O velho Mu sabia que Xuanzi não conseguiria dar qualquer resposta, e suspirou: “Temos muitos pontos em comum: independentes do Império, terra sagrada dos mestres de almas. Mas isso não é o essencial. O mais importante é que a Academia Shrek fez muitos inimigos. Quando somos fortes, tudo é fácil; mas quando estamos enfraquecidos, os adversários se tornam lobos famintos, prontos para nos devorar.”
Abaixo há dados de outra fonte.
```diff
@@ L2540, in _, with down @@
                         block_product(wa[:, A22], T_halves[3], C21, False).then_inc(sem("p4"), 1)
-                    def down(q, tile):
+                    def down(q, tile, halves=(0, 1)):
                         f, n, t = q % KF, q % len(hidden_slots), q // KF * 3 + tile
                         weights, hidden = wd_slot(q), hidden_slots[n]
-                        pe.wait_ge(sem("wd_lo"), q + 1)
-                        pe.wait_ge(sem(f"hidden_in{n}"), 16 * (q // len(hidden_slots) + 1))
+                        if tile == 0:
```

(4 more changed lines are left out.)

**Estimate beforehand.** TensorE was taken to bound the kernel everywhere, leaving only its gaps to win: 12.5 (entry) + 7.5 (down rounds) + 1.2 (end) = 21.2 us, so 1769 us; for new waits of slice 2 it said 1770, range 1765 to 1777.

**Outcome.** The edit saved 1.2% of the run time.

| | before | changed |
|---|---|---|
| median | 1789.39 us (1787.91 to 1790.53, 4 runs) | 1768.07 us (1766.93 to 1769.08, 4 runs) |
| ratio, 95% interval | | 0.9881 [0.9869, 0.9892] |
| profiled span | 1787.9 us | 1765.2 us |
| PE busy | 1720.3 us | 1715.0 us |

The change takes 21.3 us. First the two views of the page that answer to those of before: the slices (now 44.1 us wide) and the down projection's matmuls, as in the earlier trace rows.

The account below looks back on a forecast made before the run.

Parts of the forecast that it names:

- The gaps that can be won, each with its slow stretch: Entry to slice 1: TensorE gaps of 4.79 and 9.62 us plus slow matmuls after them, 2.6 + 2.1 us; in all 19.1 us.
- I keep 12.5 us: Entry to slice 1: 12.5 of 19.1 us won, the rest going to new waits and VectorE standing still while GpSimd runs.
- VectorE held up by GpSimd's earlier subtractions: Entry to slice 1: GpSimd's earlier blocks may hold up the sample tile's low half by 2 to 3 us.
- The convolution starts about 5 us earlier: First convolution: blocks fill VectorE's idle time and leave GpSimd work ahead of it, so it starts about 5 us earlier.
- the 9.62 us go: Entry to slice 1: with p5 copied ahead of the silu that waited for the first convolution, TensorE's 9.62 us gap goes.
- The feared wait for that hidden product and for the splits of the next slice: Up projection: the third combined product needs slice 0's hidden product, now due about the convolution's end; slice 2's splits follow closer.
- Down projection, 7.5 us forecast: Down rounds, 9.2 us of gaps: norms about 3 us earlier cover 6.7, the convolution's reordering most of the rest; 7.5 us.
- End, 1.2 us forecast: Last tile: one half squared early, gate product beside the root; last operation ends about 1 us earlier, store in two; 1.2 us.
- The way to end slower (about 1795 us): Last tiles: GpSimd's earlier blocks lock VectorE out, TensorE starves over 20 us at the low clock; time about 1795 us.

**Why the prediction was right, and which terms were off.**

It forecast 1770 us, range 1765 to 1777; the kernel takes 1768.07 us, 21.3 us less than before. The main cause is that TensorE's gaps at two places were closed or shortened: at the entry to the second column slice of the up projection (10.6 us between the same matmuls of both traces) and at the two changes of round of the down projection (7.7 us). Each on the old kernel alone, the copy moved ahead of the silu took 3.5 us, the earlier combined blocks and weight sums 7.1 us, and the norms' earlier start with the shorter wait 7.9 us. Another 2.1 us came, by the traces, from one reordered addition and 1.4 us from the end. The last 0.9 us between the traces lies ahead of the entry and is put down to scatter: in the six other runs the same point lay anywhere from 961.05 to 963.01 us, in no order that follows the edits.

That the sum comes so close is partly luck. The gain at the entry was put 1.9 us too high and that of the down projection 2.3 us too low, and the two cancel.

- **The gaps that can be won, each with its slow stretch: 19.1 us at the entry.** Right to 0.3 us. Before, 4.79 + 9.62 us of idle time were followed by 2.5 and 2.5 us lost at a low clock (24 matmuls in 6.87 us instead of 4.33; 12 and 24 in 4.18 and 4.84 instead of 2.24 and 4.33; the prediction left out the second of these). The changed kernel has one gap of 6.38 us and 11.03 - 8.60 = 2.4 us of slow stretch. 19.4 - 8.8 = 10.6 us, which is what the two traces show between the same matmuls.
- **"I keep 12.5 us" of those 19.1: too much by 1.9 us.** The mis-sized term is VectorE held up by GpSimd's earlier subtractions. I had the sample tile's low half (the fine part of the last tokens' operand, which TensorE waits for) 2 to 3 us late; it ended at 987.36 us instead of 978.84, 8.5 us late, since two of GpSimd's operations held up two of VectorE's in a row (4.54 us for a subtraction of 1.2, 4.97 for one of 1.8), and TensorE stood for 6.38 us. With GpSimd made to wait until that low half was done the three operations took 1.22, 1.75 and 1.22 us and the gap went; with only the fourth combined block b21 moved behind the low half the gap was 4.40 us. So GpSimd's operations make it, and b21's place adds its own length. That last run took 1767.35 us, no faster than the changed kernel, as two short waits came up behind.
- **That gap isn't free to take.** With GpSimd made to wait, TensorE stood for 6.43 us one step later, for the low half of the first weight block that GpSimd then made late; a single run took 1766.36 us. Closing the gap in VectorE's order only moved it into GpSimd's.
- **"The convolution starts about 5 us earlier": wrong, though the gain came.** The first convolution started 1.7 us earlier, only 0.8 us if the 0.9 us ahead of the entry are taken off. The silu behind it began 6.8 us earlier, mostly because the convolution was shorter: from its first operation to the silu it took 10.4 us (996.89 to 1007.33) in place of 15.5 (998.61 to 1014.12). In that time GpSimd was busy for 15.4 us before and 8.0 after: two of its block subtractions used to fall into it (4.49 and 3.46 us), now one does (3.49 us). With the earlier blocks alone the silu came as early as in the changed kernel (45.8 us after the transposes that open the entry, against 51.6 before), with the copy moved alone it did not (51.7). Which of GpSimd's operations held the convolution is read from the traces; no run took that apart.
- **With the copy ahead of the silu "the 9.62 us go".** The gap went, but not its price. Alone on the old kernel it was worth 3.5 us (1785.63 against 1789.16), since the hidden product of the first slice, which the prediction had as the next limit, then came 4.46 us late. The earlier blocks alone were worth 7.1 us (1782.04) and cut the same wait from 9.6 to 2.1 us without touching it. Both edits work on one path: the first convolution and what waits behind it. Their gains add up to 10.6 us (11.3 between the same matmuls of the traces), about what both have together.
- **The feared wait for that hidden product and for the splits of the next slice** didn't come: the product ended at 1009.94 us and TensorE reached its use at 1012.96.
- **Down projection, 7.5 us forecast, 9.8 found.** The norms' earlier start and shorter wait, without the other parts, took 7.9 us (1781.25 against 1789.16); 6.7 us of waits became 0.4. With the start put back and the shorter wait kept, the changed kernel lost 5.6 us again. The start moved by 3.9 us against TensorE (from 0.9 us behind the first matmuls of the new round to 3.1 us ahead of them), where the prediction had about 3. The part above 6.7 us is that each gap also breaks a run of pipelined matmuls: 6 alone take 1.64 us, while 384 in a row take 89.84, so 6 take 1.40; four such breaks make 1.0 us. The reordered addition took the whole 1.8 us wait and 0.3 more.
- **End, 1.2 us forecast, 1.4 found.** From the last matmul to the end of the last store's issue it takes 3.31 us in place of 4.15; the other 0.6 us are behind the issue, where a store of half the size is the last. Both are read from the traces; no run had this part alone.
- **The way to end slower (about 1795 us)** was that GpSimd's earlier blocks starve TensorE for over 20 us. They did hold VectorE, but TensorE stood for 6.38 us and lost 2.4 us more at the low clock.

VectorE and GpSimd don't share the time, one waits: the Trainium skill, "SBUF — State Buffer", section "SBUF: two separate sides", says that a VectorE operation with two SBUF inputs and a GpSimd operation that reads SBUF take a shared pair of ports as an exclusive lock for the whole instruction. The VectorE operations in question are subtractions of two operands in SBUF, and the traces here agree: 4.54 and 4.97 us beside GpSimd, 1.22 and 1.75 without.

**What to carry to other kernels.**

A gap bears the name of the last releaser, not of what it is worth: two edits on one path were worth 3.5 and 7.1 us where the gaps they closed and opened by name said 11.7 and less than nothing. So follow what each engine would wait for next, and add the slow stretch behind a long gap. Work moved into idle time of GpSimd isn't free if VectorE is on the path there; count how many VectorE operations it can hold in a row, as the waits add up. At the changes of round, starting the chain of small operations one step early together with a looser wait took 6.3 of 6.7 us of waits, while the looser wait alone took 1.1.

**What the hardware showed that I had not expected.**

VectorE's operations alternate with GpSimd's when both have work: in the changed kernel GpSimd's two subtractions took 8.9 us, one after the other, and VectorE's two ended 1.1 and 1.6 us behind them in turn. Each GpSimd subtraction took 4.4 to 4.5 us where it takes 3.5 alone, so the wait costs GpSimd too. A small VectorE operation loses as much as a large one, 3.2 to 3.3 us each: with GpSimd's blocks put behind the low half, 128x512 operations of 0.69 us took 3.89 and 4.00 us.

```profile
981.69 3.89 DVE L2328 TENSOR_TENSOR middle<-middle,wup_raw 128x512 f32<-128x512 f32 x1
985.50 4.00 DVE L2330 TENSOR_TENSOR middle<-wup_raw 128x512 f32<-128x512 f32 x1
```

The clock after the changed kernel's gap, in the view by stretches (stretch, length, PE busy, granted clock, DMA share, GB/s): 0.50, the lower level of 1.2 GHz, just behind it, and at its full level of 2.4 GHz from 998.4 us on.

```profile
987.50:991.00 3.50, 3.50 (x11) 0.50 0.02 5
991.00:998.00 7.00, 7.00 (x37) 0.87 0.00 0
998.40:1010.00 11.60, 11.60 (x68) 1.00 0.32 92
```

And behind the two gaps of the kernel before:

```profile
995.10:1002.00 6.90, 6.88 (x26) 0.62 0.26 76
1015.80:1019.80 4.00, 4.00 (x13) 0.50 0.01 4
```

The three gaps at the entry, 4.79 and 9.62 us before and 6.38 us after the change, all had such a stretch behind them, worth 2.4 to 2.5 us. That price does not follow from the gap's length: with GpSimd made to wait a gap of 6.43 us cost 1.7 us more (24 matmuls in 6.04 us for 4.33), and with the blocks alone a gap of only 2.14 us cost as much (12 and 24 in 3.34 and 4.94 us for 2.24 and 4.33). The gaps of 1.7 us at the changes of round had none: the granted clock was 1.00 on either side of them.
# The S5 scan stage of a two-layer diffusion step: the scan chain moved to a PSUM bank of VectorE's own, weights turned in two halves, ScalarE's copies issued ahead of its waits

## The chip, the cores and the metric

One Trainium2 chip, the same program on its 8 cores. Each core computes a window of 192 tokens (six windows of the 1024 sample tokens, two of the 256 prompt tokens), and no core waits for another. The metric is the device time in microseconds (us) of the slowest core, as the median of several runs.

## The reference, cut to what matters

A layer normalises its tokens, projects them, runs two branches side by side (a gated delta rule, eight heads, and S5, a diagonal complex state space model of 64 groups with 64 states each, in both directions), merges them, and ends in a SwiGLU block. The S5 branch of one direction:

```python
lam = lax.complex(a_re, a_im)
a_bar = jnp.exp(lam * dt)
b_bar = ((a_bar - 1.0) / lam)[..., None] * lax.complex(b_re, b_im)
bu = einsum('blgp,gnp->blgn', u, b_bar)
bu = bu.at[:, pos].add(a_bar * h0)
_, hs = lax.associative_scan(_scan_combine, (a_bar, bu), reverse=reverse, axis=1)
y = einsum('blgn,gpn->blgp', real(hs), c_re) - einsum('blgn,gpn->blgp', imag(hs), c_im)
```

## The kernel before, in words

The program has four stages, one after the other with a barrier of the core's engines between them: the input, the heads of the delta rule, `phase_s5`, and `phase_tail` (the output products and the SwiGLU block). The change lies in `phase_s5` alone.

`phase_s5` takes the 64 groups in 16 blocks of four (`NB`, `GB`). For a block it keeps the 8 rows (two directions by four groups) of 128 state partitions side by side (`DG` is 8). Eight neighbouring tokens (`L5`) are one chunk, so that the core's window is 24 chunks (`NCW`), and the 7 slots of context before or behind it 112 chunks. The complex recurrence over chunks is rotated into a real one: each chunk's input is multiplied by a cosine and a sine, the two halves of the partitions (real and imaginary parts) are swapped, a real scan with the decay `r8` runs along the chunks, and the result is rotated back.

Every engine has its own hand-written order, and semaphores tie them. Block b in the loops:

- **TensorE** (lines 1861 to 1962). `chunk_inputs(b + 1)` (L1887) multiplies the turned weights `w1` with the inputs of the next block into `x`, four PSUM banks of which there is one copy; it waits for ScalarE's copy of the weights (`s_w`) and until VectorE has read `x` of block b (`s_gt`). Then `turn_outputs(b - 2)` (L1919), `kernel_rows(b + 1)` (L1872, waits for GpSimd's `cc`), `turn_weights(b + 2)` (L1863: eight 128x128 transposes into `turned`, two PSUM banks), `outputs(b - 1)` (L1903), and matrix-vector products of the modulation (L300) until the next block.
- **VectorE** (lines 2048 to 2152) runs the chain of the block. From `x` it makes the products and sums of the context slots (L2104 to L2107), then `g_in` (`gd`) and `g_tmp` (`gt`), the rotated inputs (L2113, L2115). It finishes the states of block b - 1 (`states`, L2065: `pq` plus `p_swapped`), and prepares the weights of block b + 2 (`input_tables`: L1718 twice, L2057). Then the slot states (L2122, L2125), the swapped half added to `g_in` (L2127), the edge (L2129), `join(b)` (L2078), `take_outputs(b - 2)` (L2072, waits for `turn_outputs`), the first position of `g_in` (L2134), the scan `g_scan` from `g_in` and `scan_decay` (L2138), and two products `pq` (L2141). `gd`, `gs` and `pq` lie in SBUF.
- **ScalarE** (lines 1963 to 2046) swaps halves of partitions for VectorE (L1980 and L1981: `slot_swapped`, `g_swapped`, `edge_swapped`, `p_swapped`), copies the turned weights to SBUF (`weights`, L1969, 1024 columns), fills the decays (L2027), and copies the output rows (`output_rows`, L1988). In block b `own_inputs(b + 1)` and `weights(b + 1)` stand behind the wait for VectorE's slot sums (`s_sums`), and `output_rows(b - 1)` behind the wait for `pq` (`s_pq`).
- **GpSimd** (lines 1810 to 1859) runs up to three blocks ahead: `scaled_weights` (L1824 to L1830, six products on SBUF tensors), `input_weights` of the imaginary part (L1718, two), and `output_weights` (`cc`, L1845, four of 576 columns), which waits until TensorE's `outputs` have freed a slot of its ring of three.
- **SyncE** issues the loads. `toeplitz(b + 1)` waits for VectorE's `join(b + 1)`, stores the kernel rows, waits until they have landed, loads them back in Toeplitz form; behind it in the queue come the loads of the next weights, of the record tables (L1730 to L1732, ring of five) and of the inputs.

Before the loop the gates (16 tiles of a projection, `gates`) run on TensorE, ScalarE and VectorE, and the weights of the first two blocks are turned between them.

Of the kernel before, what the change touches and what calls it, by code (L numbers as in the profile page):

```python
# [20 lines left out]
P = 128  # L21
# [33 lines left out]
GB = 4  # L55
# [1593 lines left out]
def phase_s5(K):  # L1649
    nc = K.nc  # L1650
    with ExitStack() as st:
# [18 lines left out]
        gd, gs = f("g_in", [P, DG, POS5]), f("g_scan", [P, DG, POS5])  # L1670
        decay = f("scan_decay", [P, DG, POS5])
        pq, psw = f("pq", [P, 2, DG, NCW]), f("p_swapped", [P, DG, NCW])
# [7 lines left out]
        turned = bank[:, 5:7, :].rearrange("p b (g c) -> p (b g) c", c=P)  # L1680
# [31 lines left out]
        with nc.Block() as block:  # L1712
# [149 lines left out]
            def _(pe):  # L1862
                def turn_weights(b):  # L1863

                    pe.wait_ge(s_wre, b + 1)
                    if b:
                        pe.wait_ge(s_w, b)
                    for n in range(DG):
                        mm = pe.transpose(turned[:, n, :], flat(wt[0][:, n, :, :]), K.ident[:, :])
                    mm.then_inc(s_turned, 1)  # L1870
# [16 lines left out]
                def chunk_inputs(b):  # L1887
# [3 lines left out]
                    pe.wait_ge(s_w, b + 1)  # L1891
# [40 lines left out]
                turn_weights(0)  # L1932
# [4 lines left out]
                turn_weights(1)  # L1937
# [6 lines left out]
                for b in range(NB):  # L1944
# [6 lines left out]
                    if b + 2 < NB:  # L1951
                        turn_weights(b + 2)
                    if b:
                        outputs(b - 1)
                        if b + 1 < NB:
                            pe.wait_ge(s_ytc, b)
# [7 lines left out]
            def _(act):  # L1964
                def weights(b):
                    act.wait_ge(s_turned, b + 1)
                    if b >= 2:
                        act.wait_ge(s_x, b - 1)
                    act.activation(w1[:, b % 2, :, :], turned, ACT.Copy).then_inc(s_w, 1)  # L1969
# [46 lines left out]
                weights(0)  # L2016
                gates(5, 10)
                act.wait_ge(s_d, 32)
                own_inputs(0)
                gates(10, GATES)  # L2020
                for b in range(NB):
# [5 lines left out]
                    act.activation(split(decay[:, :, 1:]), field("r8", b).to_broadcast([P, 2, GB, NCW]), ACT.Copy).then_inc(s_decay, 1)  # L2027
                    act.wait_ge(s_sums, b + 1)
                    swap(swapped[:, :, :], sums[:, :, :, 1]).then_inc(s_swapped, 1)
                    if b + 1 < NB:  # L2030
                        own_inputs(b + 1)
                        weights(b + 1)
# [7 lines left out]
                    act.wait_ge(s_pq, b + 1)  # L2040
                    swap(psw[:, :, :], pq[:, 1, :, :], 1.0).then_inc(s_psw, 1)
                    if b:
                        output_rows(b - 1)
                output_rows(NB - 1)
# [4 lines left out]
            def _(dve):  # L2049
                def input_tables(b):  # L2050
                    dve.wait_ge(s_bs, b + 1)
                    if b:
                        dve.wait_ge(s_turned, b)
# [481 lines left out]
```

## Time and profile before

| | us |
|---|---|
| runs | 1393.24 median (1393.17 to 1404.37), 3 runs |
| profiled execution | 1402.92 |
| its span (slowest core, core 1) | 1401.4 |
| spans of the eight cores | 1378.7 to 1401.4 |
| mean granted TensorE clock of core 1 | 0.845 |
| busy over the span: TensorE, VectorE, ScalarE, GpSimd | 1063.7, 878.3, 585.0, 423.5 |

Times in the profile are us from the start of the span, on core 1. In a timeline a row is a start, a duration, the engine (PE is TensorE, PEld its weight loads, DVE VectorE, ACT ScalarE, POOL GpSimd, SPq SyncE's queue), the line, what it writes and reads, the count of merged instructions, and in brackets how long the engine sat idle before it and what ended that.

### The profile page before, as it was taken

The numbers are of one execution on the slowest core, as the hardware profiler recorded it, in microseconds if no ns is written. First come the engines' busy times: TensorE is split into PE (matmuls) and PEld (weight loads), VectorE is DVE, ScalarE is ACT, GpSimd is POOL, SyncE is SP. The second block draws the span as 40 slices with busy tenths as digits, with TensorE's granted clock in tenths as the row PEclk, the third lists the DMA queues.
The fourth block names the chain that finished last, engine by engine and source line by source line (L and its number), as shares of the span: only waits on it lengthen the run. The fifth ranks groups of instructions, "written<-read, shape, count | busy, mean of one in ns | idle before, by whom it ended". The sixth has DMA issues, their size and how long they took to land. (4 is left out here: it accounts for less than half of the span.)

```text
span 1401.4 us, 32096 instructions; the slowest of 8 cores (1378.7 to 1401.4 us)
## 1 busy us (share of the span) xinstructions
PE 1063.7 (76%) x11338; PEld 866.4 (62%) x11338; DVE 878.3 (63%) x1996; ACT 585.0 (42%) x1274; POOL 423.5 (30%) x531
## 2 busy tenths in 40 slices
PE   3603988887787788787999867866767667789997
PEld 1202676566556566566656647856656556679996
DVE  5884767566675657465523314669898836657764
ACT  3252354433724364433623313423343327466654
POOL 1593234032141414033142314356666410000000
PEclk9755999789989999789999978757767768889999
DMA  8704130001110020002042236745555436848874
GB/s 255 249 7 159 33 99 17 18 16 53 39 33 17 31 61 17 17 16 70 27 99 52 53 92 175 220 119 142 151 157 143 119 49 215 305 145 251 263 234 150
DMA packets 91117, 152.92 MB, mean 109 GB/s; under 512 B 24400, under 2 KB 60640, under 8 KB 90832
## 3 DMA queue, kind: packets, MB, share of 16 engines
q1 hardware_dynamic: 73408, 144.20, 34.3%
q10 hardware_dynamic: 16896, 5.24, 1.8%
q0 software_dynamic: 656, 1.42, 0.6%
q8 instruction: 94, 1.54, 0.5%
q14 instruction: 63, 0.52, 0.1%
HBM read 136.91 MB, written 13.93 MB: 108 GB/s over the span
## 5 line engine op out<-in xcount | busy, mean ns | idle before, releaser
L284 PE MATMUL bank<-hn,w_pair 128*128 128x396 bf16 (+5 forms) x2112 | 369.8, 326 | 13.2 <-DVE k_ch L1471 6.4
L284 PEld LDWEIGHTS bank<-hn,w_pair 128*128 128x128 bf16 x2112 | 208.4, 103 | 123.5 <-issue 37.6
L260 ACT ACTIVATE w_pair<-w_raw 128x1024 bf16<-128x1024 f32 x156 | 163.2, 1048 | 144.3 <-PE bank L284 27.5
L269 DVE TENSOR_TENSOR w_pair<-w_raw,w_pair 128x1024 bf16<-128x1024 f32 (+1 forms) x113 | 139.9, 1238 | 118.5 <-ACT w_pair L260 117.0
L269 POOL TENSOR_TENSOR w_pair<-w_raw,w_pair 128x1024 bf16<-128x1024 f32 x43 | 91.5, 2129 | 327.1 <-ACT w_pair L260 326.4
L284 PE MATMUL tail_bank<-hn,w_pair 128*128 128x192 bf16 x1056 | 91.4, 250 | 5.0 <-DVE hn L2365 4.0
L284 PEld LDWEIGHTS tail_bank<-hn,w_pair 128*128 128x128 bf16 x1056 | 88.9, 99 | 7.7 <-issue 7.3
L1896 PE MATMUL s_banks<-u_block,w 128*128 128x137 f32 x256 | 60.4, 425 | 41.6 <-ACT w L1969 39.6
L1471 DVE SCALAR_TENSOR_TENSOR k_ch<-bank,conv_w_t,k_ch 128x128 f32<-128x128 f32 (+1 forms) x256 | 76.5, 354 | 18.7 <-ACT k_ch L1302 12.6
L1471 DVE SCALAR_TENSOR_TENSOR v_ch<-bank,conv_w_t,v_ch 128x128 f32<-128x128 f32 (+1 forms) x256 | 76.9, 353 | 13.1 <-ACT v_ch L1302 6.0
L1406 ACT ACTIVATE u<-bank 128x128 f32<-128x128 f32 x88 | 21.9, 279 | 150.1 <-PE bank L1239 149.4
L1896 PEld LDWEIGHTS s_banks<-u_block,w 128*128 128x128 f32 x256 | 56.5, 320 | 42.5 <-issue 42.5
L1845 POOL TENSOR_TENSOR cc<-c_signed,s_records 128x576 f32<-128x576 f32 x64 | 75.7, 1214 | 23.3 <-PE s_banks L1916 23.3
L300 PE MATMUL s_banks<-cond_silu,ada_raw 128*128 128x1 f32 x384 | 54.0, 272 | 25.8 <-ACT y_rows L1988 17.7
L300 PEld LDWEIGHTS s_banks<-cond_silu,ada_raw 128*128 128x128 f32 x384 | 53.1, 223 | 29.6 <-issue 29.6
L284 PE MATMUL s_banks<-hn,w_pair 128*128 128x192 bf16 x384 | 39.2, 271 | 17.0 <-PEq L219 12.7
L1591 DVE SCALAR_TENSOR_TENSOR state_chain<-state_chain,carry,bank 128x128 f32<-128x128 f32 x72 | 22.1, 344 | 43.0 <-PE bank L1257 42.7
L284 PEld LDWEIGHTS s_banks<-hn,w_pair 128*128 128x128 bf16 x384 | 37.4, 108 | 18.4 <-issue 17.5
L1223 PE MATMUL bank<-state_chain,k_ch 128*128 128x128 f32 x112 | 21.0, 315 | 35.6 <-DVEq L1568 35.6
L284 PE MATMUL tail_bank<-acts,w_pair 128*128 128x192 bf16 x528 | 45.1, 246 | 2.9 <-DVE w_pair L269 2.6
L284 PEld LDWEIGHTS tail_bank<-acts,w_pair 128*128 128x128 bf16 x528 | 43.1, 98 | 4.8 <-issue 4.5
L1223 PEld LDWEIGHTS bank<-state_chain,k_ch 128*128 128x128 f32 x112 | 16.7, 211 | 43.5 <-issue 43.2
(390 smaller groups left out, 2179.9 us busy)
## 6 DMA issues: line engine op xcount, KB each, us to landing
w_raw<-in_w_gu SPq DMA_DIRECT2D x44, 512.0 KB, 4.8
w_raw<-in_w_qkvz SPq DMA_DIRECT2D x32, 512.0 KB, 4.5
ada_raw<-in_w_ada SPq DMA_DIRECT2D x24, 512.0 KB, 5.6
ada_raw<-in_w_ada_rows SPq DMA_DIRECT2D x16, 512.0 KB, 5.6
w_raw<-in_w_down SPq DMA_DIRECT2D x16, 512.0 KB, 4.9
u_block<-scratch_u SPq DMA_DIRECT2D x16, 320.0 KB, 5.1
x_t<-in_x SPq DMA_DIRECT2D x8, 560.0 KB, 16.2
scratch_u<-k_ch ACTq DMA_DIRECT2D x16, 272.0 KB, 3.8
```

“O mundo está mudando, e nós também precisamos mudar. Meu tempo está se esgotando, mas ainda posso proteger a academia por mais algum tempo. Contudo, cedo ou tarde, essa responsabilidade será entregue a vocês. Quando esse dia chegar, compreenderão o que me preocupa de verdade.”

“Velho Mu, o senhor...” Ao ouvir que o velho Mu dizia que lhe restava pouco tempo, o rosto de Xuanzi mudou drasticamente.

Para o mundo exterior, todos acreditavam que o Douluo Devorador era o mais poderoso de Shrek, mas só os de dentro sabiam que aquele ancião deitado na cadeira era o verdadeiro pilar da academia. Com ele ali, Shrek permanecia firme como uma fortaleza inabalável.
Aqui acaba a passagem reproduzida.